Dr. Lonny R. Levin is a Professor of Pharmacology at Weill Cornell Medicine, New York, NY, USA.
In 1999 in collaboration with Dr. Jochen Buck, he purified and cloned mammalian soluble adenylyl cyclase (sAC, ADCY10). Together they demonstrated that sAC activity is directly regulated by bicarbonate ions and functions as a biological sensor for carbon dioxide, bicarbonate, and pH. By 2000, Drs. Levin and Buck merged their research programs into a single program studying sAC biology. Their combined laboratory developed the most widely used genetic, pharmacologic, and immunologic reagents for studying sAC. In 2005, they demonstrated genetically and pharmacologically that sAC in sperm is essential for male fertility, and in 2014, in collaboration with Dr. Clemens Steegborn, they structurally and biochemically elucidated its mechanism of bicarbonate regulation. Most recently, in concert with Dr. Steegborn and Dr. Peter T. Meinke and his team at TDI, Drs. Levin and Buck designed, developed, and leveraged potent and drug-like sAC inhibitors to establish the revolutionary paradigm of on-demand contraception in males.
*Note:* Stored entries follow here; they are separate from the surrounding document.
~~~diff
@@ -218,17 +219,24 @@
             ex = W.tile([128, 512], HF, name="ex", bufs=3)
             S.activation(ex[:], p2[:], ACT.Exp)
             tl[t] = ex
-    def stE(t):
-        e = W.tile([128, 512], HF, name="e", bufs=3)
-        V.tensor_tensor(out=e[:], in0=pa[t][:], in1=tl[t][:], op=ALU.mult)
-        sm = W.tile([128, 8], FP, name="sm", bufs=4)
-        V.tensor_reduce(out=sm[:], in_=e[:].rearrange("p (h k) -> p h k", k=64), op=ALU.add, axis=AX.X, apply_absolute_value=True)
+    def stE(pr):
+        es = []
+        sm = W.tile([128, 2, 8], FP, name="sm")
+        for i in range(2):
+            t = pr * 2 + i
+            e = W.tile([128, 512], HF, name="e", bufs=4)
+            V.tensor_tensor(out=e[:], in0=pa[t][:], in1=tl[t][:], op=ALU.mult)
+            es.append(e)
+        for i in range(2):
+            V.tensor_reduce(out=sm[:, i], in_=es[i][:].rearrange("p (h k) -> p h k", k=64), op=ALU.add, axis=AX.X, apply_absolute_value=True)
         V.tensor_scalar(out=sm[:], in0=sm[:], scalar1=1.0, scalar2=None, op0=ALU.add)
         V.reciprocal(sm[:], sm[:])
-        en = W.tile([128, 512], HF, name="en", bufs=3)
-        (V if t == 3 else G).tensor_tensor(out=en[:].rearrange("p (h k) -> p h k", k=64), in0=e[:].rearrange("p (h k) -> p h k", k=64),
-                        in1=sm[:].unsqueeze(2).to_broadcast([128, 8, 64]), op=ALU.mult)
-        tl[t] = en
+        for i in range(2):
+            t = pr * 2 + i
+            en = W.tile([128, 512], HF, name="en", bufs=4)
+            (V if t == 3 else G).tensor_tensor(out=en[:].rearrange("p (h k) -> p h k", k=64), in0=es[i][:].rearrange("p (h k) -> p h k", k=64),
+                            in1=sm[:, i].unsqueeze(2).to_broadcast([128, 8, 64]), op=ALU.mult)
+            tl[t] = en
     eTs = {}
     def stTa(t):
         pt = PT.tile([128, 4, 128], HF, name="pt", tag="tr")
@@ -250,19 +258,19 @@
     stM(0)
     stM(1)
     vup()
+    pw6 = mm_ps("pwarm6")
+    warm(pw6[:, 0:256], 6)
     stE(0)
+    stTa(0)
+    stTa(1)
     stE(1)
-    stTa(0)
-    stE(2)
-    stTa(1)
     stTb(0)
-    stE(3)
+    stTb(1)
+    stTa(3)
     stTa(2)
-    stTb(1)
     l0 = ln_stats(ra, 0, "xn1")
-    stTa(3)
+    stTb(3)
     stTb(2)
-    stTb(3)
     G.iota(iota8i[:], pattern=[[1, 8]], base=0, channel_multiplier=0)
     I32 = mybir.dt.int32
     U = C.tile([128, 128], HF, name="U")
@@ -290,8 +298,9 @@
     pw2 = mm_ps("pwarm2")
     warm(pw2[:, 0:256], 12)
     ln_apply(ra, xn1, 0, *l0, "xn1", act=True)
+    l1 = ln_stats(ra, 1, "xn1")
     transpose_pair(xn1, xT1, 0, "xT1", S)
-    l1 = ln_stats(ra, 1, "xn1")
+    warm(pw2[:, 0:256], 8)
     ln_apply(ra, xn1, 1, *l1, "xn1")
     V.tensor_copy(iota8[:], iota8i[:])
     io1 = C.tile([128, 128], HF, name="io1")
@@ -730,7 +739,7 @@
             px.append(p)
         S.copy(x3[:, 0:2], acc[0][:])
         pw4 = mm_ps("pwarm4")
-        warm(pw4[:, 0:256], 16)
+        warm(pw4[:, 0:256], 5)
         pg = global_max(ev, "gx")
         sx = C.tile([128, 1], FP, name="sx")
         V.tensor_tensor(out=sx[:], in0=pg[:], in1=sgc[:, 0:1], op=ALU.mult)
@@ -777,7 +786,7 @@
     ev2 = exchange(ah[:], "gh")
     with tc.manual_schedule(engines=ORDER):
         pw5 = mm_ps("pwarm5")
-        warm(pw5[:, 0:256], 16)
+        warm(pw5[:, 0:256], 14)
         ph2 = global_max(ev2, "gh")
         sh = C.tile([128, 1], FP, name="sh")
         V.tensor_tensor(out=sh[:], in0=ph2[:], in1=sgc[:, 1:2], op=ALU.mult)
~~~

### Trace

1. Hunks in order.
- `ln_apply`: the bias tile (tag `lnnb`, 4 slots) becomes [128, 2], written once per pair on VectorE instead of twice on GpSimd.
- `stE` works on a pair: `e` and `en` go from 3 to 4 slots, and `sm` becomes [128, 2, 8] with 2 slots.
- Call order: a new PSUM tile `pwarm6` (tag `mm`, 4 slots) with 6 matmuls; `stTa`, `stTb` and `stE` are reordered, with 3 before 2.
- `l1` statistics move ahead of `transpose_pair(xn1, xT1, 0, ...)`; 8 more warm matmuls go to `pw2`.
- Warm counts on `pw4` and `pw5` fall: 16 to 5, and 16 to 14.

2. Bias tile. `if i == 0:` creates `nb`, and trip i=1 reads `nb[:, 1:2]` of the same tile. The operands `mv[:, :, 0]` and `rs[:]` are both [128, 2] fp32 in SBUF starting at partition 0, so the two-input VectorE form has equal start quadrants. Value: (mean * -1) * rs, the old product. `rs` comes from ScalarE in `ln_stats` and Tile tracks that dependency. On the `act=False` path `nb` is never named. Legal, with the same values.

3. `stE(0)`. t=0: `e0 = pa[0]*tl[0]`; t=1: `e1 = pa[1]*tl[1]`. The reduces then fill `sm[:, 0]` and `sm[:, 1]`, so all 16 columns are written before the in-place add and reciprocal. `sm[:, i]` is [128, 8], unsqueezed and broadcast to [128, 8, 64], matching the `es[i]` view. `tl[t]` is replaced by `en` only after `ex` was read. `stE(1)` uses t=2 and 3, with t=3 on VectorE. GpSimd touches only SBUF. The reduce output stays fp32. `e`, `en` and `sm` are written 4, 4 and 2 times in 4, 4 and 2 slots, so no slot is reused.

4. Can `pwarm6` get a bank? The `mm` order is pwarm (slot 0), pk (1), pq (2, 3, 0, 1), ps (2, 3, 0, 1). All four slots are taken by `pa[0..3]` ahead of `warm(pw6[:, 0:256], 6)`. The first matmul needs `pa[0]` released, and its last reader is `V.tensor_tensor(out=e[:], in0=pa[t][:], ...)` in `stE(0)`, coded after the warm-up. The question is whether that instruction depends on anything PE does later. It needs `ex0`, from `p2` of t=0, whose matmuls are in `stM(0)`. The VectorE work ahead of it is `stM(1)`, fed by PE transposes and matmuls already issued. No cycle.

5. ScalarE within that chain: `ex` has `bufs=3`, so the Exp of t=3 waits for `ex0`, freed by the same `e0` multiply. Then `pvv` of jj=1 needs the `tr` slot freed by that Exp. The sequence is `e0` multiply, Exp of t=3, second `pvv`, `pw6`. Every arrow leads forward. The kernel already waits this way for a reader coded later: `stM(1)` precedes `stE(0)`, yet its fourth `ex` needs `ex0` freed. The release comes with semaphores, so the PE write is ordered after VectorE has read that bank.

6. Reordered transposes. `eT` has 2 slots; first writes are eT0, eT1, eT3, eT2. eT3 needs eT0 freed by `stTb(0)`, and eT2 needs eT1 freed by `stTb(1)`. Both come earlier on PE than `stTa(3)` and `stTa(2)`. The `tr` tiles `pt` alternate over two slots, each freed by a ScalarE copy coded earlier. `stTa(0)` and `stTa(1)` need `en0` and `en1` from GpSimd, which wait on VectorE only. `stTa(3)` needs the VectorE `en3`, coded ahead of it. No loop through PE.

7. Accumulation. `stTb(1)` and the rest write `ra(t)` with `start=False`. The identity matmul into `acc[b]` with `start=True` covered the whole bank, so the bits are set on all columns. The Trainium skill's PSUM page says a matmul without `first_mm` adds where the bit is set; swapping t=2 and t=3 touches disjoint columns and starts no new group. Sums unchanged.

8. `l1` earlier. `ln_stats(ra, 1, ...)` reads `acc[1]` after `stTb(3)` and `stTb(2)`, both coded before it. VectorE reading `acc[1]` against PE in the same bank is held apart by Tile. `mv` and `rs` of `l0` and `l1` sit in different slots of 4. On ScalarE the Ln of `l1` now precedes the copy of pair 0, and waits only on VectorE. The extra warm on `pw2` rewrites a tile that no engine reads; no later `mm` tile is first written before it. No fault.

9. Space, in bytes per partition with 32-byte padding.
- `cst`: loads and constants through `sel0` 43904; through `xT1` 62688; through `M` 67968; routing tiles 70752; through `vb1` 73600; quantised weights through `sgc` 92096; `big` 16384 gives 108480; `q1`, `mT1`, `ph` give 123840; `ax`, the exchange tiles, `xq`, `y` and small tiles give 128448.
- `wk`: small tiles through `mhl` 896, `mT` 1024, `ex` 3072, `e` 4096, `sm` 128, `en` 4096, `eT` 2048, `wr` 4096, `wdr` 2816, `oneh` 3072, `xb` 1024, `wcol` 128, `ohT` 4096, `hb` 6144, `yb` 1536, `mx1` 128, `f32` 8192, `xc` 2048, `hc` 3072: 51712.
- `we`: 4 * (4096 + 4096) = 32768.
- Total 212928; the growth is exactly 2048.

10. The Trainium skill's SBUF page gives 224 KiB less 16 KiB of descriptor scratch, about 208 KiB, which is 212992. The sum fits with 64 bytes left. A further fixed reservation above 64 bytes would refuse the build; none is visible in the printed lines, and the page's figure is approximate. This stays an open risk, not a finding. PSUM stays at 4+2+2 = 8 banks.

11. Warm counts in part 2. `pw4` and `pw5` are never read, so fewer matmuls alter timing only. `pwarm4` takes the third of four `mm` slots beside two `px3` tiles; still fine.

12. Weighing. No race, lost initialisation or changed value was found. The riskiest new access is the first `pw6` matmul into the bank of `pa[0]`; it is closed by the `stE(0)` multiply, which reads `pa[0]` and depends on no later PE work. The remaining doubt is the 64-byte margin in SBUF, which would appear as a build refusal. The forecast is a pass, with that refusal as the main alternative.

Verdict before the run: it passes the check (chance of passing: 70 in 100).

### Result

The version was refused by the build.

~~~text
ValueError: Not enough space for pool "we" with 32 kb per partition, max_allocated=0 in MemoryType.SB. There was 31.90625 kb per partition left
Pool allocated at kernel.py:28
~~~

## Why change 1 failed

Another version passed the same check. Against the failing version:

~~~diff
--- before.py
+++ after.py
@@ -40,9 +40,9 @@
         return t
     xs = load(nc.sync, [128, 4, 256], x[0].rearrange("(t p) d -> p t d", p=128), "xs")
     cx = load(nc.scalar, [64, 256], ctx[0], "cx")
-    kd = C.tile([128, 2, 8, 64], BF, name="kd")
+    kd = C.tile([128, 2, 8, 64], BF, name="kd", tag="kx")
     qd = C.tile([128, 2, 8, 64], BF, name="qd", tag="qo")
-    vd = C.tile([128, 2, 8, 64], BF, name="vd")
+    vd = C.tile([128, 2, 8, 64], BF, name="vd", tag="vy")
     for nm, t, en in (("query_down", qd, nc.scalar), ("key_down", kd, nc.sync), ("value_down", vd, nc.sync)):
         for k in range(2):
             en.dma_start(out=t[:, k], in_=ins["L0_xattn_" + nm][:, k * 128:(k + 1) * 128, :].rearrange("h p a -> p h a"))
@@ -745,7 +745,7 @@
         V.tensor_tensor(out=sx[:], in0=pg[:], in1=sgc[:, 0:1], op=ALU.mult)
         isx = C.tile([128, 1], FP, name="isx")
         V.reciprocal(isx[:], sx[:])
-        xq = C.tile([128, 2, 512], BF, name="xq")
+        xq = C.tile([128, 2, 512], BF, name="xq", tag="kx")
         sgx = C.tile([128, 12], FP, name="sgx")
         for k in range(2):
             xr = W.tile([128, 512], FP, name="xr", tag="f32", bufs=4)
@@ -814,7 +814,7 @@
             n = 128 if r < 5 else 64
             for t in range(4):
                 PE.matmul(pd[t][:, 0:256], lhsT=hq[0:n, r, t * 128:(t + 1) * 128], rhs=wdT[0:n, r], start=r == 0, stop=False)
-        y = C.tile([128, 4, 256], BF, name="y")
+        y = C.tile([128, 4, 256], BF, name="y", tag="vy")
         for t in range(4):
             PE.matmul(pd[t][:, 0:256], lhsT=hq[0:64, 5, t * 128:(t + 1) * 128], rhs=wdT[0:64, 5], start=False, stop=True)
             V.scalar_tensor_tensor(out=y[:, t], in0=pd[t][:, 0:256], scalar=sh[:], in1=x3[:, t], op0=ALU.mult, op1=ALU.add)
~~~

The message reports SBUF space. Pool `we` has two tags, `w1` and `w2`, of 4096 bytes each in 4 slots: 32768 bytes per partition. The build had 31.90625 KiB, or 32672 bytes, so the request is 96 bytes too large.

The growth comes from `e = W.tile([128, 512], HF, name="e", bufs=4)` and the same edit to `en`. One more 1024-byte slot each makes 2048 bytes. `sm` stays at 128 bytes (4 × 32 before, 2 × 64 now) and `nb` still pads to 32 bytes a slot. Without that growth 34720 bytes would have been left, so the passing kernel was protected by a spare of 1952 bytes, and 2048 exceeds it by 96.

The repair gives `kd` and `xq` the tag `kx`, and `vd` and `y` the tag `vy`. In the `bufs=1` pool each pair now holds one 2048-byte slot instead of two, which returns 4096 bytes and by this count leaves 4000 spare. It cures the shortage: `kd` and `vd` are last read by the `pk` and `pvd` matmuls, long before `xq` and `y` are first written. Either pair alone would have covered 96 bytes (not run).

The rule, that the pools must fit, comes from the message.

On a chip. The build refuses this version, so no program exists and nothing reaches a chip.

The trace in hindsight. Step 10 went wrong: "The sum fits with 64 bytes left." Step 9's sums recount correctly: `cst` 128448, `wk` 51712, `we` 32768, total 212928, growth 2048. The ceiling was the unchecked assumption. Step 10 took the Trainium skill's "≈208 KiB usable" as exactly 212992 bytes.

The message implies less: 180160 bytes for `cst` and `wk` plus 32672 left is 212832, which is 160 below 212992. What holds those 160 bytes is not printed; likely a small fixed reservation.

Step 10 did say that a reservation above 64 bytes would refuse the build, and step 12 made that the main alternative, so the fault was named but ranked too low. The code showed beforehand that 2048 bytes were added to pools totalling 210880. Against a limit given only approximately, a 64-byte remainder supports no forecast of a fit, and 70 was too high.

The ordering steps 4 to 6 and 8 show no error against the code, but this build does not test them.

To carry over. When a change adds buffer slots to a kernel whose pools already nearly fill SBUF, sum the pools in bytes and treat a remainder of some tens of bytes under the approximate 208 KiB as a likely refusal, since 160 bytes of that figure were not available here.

For his PhD at Cold Spring Harbor Laboratory, Dr. Levin studied the cAMP signaling pathway and regulation of Protein Kinase A (PKA). During his post-doctoral training, as a Howard Hughes Fellow at Johns Hopkins School of Medicine, he cloned and characterized the Rutabaga adenylyl cyclase integral for learning and memory formation in Drosophila melanogaster. He started as a faculty member at Weill Cornell Medicine in 1994, where he soon began his long-term collaboration with Dr. Jochen Buck.